From 385d8746ab1361d6dec5883115884923ff417535 Mon Sep 17 00:00:00 2001
From: "copilot-swe-agent[bot]" <198982749+Copilot@users.noreply.github.com>
Date: Wed, 11 Feb 2026 11:06:08 +0000
Subject: [PATCH] Optimize a3-python-v2 workflow for better issue formatting

Co-authored-by: NikolajBjorner <3085284+NikolajBjorner@users.noreply.github.com>
---
 .github/workflows/a3-python-v2.md | 244 +++++++++++++++++++-----------
 1 file changed, 153 insertions(+), 91 deletions(-)
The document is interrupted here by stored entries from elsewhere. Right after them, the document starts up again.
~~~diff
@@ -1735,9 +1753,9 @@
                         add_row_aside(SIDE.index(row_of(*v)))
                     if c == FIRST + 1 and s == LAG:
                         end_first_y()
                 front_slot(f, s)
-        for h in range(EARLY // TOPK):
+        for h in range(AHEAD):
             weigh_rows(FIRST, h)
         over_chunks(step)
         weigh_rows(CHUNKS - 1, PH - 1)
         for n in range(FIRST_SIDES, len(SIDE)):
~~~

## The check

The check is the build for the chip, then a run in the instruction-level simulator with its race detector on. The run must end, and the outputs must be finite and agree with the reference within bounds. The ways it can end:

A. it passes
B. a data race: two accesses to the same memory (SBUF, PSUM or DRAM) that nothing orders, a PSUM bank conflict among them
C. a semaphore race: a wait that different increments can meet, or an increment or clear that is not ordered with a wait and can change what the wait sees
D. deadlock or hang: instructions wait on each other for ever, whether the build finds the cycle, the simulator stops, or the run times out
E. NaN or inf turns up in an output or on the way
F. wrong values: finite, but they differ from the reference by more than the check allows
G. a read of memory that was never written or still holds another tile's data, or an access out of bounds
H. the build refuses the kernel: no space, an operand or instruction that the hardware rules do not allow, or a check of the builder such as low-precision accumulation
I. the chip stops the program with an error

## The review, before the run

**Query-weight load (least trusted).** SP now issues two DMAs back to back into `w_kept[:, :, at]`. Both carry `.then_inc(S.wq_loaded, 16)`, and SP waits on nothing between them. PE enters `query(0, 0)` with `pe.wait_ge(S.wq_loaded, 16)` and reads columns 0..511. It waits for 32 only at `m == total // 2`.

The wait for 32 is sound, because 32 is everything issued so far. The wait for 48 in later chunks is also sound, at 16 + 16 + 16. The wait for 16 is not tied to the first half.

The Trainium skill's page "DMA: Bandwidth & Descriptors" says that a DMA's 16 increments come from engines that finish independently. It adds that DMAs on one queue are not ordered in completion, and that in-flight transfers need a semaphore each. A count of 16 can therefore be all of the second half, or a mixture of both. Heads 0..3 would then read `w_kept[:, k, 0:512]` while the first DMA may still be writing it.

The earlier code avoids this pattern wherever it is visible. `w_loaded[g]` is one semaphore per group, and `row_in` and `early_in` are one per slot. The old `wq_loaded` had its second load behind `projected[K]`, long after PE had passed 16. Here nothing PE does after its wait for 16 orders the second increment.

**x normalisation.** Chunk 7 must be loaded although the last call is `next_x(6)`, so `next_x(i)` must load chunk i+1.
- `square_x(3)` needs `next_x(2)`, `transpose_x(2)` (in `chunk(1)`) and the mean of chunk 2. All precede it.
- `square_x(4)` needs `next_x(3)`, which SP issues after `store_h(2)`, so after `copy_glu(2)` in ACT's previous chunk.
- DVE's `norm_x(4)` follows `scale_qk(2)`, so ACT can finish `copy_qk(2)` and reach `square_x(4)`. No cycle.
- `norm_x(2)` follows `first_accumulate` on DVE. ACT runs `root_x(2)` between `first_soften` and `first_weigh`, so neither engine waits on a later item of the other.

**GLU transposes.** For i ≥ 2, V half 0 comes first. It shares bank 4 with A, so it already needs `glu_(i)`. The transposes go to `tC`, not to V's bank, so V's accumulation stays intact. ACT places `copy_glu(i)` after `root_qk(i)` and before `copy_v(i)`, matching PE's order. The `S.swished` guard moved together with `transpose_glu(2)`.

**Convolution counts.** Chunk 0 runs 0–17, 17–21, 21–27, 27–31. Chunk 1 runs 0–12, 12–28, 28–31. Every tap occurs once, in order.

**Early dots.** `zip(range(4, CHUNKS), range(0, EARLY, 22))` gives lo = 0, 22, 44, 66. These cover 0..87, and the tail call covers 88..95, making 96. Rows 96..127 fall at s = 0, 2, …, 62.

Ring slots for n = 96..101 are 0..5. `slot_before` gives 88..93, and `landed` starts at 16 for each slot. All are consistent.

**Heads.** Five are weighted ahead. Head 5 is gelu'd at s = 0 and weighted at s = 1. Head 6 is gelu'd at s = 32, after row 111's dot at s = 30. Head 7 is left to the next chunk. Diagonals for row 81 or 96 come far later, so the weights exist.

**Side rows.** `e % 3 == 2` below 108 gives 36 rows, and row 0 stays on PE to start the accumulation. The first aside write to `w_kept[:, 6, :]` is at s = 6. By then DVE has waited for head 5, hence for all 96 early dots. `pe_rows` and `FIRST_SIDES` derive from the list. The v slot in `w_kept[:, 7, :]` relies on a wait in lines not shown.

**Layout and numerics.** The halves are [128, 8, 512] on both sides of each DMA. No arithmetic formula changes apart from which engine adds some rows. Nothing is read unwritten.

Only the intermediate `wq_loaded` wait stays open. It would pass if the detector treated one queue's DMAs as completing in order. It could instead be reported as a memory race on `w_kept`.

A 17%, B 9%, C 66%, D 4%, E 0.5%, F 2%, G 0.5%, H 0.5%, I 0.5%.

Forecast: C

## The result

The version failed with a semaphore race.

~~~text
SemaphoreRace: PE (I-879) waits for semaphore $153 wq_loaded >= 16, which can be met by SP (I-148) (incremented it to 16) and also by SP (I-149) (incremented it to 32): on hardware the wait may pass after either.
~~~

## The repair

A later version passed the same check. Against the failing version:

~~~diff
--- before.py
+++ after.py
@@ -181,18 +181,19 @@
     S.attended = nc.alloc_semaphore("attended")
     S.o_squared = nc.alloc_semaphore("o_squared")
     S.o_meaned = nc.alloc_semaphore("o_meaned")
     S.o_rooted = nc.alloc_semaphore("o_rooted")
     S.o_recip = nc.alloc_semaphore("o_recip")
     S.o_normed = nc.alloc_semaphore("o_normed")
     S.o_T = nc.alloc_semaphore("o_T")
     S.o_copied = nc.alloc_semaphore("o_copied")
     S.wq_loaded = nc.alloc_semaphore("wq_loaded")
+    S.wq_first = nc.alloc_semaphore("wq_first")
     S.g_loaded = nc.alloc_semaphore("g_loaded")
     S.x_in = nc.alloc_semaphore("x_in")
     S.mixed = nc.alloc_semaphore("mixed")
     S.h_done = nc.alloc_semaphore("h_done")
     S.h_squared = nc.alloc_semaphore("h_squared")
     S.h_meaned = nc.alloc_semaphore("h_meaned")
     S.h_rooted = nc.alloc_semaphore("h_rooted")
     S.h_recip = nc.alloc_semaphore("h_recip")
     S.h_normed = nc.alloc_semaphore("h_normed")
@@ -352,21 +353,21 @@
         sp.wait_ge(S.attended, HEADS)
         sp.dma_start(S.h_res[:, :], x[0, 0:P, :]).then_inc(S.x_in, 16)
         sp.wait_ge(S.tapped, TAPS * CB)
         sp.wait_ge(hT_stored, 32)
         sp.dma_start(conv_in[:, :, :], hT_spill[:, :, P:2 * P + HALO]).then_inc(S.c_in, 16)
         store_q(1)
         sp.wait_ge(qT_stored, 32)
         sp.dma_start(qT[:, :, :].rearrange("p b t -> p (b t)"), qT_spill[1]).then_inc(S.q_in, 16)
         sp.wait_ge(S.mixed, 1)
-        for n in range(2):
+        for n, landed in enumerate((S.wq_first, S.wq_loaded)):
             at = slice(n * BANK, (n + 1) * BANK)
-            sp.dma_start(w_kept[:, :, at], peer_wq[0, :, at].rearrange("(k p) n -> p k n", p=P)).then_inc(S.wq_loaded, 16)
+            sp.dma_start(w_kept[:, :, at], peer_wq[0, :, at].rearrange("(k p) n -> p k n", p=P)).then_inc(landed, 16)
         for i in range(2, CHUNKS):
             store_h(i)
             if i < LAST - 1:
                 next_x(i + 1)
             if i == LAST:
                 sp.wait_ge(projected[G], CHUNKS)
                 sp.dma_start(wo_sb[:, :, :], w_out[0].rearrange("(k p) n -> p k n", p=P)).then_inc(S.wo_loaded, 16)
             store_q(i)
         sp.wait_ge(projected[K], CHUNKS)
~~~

diff --git a/.github/workflows/a3-python-v2.md b/.github/workflows/a3-python-v2.md
index 380addfea..c39ad4655 100644
--- a/.github/workflows/a3-python-v2.md
+++ b/.github/workflows/a3-python-v2.md
@@ -134,6 +134,8 @@ For each issue reported in the output, determine:
    - Test-related code patterns
    - Generated code or third-party code
    - Overly strict warnings without merit
+   - **Assertion violations at the beginning of functions** (these are pre-conditions and intentional design)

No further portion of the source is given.